*What you should do*. Would you please output the data exactly, omitting no line?

====== Material shown

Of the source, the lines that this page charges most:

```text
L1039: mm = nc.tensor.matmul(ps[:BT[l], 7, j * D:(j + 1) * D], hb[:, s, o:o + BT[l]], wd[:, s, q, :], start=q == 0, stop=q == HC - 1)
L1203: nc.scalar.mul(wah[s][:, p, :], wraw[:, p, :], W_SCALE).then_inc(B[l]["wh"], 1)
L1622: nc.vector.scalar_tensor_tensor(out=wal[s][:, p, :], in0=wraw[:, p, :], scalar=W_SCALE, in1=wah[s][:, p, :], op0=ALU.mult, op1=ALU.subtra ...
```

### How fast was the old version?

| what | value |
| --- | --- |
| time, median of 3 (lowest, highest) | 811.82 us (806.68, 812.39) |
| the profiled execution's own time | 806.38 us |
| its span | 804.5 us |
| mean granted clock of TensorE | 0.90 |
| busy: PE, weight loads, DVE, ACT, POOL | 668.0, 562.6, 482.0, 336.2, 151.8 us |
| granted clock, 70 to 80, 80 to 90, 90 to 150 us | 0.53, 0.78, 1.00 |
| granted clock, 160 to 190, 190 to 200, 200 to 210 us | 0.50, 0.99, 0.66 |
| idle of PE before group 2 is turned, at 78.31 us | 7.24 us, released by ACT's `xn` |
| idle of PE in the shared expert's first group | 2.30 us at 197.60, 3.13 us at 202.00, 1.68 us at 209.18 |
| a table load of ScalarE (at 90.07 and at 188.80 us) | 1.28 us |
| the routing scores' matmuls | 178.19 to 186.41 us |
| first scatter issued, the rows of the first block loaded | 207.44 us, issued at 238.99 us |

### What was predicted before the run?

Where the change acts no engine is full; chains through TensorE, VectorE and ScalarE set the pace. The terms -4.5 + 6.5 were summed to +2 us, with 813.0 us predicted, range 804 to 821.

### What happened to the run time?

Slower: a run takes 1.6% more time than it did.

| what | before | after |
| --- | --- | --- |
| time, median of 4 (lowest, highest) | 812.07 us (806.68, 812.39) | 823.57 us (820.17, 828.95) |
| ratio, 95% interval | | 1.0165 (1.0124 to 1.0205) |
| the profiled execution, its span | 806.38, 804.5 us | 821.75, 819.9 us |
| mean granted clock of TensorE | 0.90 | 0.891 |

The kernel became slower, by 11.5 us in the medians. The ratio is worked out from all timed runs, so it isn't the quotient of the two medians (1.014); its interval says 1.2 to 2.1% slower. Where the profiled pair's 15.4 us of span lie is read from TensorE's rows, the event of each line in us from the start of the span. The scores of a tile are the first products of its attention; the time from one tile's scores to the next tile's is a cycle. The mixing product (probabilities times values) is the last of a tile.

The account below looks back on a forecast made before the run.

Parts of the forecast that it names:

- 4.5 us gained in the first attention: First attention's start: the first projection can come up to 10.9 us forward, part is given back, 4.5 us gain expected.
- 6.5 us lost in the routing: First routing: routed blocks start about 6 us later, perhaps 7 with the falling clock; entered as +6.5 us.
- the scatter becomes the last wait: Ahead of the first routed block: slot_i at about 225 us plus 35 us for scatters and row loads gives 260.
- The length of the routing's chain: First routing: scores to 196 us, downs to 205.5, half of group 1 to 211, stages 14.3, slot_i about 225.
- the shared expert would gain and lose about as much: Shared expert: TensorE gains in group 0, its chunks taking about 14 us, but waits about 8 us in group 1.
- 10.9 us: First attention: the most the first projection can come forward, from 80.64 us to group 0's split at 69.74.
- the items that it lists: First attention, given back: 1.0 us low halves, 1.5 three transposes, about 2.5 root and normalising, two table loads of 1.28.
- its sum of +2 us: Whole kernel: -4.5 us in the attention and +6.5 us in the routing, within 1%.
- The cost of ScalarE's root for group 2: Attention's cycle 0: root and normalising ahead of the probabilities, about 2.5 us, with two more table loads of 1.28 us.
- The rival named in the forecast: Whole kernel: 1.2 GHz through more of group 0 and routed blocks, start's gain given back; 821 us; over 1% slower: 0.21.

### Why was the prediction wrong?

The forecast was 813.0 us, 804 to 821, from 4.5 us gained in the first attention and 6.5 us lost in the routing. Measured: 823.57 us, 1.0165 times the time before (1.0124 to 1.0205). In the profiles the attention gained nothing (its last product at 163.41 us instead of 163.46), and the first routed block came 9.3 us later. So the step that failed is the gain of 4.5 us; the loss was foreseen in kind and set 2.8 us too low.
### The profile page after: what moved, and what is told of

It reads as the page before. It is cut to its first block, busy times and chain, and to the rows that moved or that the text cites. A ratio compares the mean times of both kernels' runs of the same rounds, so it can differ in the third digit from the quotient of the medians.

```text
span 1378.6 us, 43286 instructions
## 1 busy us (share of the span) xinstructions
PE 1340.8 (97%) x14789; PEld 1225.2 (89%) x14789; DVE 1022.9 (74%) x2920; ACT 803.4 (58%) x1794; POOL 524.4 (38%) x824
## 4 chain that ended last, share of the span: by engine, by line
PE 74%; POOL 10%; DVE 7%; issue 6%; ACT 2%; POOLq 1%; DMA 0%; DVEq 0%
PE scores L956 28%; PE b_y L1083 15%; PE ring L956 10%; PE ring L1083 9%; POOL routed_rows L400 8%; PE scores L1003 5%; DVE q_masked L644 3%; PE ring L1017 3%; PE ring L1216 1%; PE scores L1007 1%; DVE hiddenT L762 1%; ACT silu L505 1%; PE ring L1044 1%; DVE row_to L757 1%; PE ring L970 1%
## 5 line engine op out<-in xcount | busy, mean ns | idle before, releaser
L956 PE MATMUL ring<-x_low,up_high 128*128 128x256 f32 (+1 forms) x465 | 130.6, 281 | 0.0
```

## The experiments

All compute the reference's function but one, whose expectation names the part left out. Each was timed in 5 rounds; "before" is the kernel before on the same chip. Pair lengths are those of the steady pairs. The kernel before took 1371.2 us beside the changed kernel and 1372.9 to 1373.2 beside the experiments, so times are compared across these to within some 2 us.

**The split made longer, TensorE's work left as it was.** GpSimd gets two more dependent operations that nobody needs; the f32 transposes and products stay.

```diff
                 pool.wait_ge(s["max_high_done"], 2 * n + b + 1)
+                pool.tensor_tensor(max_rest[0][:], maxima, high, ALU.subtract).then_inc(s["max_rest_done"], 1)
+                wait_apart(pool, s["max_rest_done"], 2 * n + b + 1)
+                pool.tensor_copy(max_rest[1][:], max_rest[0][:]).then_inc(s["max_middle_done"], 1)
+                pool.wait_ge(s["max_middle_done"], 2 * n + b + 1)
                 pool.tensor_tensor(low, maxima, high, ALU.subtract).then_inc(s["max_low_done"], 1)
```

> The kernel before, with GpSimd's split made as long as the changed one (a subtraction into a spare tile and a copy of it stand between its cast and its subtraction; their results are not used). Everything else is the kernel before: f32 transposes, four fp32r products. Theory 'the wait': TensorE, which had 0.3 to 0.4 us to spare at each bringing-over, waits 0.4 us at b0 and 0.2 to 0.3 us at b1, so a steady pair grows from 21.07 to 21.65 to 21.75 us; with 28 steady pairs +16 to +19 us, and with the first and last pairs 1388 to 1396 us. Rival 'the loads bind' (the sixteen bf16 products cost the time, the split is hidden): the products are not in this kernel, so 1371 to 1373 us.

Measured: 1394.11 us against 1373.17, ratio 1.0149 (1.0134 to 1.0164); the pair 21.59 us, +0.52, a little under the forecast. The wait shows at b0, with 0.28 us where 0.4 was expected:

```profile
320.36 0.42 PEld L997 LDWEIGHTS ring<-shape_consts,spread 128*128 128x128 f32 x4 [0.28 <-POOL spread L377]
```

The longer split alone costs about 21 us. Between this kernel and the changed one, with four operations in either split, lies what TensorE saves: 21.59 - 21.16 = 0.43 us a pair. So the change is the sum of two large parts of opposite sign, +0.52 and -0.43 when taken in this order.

============

*Exercise solution*.
Of the source, the lines that this page charges most:

```text
L1039: mm = nc.tensor.matmul(ps[:BT[l], 7, j * D:(j + 1) * D], hb[:, s, o:o + BT[l]], wd[:, s, q, :], start=q == 0, stop=q == HC - 1)
L1203: nc.scalar.mul(wah[s][:, p, :], wraw[:, p, :], W_SCALE).then_inc(B[l]["wh"], 1)
L1622: nc.vector.scalar_tensor_tensor(out=wal[s][:, p, :], in0=wraw[:, p, :], scalar=W_SCALE, in1=wah[s][:, p, :], op0=ALU.mult, op1=ALU.subtra ...
```

### How fast was the old version?

| what | value |
| --- | --- |
| time, median of 3 (lowest, highest) | 811.82 us (806.68, 812.39) |
| the profiled execution's own time | 806.38 us |
| its span | 804.5 us |
| mean granted clock of TensorE | 0.90 |
| busy: PE, weight loads, DVE, ACT, POOL | 668.0, 562.6, 482.0, 336.2, 151.8 us |
| granted clock, 70 to 80, 80 to 90, 90 to 150 us | 0.53, 0.78, 1.00 |
| granted clock, 160 to 190, 190 to 200, 200 to 210 us | 0.50, 0.99, 0.66 |
| idle of PE before group 2 is turned, at 78.31 us | 7.24 us, released by ACT's `xn` |
| idle of PE in the shared expert's first group | 2.30 us at 197.60, 3.13 us at 202.00, 1.68 us at 209.18 |
| a table load of ScalarE (at 90.07 and at 188.80 us) | 1.28 us |
| the routing scores' matmuls | 178.19 to 186.41 us |
| first scatter issued, the rows of the first block loaded | 207.44 us, issued at 238.99 us |

### What was predicted before the run?

Where the change acts no engine is full; chains through TensorE, VectorE and ScalarE set the pace. The terms -4.5 + 6.5 were summed to +2 us, with 813.0 us predicted, range 804 to 821.

### What happened to the run time?

Slower: a run takes 1.6% more time than it did.

| what | before | after |
| --- | --- | --- |
| time, median of 4 (lowest, highest) | 812.07 us (806.68, 812.39) | 823.57 us (820.17, 828.95) |
| ratio, 95% interval | | 1.0165 (1.0124 to 1.0205) |
| the profiled execution, its span | 806.38, 804.5 us | 821.75, 819.9 us |
| mean granted clock of TensorE | 0.90 | 0.891 |

The kernel became slower, by 11.5 us in the medians. The ratio is worked out from all timed runs, so it isn't the quotient of the two medians (1.014); its interval says 1.2 to 2.1% slower. Where the profiled pair's 15.4 us of span lie is read from TensorE's rows, the event of each line in us from the start of the span. The scores of a tile are the first products of its attention; the time from one tile's scores to the next tile's is a cycle. The mixing product (probabilities times values) is the last of a tile.

The account below looks back on a forecast made before the run.

Parts of the forecast that it names:

- 4.5 us gained in the first attention: First attention's start: the first projection can come up to 10.9 us forward, part is given back, 4.5 us gain expected.
- 6.5 us lost in the routing: First routing: routed blocks start about 6 us later, perhaps 7 with the falling clock; entered as +6.5 us.
- the scatter becomes the last wait: Ahead of the first routed block: slot_i at about 225 us plus 35 us for scatters and row loads gives 260.
- The length of the routing's chain: First routing: scores to 196 us, downs to 205.5, half of group 1 to 211, stages 14.3, slot_i about 225.
- the shared expert would gain and lose about as much: Shared expert: TensorE gains in group 0, its chunks taking about 14 us, but waits about 8 us in group 1.
- 10.9 us: First attention: the most the first projection can come forward, from 80.64 us to group 0's split at 69.74.
- the items that it lists: First attention, given back: 1.0 us low halves, 1.5 three transposes, about 2.5 root and normalising, two table loads of 1.28.
- its sum of +2 us: Whole kernel: -4.5 us in the attention and +6.5 us in the routing, within 1%.
- The cost of ScalarE's root for group 2: Attention's cycle 0: root and normalising ahead of the probabilities, about 2.5 us, with two more table loads of 1.28 us.
- The rival named in the forecast: Whole kernel: 1.2 GHz through more of group 0 and routed blocks, start's gain given back; 821 us; over 1% slower: 0.21.

### Why was the prediction wrong?

The forecast was 813.0 us, 804 to 821, from 4.5 us gained in the first attention and 6.5 us lost in the routing. Measured: 823.57 us, 1.0165 times the time before (1.0124 to 1.0205). In the profiles the attention gained nothing (its last product at 163.41 us instead of 163.46), and the first routed block came 9.3 us later. So the step that failed is the gain of 4.5 us; the loss was foreseen in kind and set 2.8 us too low.
### The profile page after: what moved, and what is told of

It reads as the page before. It is cut to its first block, busy times and chain, and to the rows that moved or that the text cites. A ratio compares the mean times of both kernels' runs of the same rounds, so it can differ in the third digit from the quotient of the medians.

```text
span 1378.6 us, 43286 instructions
## 1 busy us (share of the span) xinstructions
PE 1340.8 (97%) x14789; PEld 1225.2 (89%) x14789; DVE 1022.9 (74%) x2920; ACT 803.4 (58%) x1794; POOL 524.4 (38%) x824
## 4 chain that ended last, share of the span: by engine, by line
PE 74%; POOL 10%; DVE 7%; issue 6%; ACT 2%; POOLq 1%; DMA 0%; DVEq 0%
PE scores L956 28%; PE b_y L1083 15%; PE ring L956 10%; PE ring L1083 9%; POOL routed_rows L400 8%; PE scores L1003 5%; DVE q_masked L644 3%; PE ring L1017 3%; PE ring L1216 1%; PE scores L1007 1%; DVE hiddenT L762 1%; ACT silu L505 1%; PE ring L1044 1%; DVE row_to L757 1%; PE ring L970 1%
## 5 line engine op out<-in xcount | busy, mean ns | idle before, releaser
L956 PE MATMUL ring<-x_low,up_high 128*128 128x256 f32 (+1 forms) x465 | 130.6, 281 | 0.0
```

## The experiments

All compute the reference's function but one, whose expectation names the part left out. Each was timed in 5 rounds; "before" is the kernel before on the same chip. Pair lengths are those of the steady pairs. The kernel before took 1371.2 us beside the changed kernel and 1372.9 to 1373.2 beside the experiments, so times are compared across these to within some 2 us.

**The split made longer, TensorE's work left as it was.** GpSimd gets two more dependent operations that nobody needs; the f32 transposes and products stay.

```diff
                 pool.wait_ge(s["max_high_done"], 2 * n + b + 1)
+                pool.tensor_tensor(max_rest[0][:], maxima, high, ALU.subtract).then_inc(s["max_rest_done"], 1)
+                wait_apart(pool, s["max_rest_done"], 2 * n + b + 1)
+                pool.tensor_copy(max_rest[1][:], max_rest[0][:]).then_inc(s["max_middle_done"], 1)
+                pool.wait_ge(s["max_middle_done"], 2 * n + b + 1)
                 pool.tensor_tensor(low, maxima, high, ALU.subtract).then_inc(s["max_low_done"], 1)
```

> The kernel before, with GpSimd's split made as long as the changed one (a subtraction into a spare tile and a copy of it stand between its cast and its subtraction; their results are not used). Everything else is the kernel before: f32 transposes, four fp32r products. Theory 'the wait': TensorE, which had 0.3 to 0.4 us to spare at each bringing-over, waits 0.4 us at b0 and 0.2 to 0.3 us at b1, so a steady pair grows from 21.07 to 21.65 to 21.75 us; with 28 steady pairs +16 to +19 us, and with the first and last pairs 1388 to 1396 us. Rival 'the loads bind' (the sixteen bf16 products cost the time, the split is hidden): the products are not in this kernel, so 1371 to 1373 us.

Measured: 1394.11 us against 1373.17, ratio 1.0149 (1.0134 to 1.0164); the pair 21.59 us, +0.52, a little under the forecast. The wait shows at b0, with 0.28 us where 0.4 was expected:

```profile
320.36 0.42 PEld L997 LDWEIGHTS ring<-shape_consts,spread 128*128 128x128 f32 x4 [0.28 <-POOL spread L377]
```

The longer split alone costs about 21 us. Between this kernel and the changed one, with four operations in either split, lies what TensorE saves: 21.59 - 21.16 = 0.43 us a pair. So the change is the sum of two large parts of opposite sign, +0.52 and -0.43 when taken in this order.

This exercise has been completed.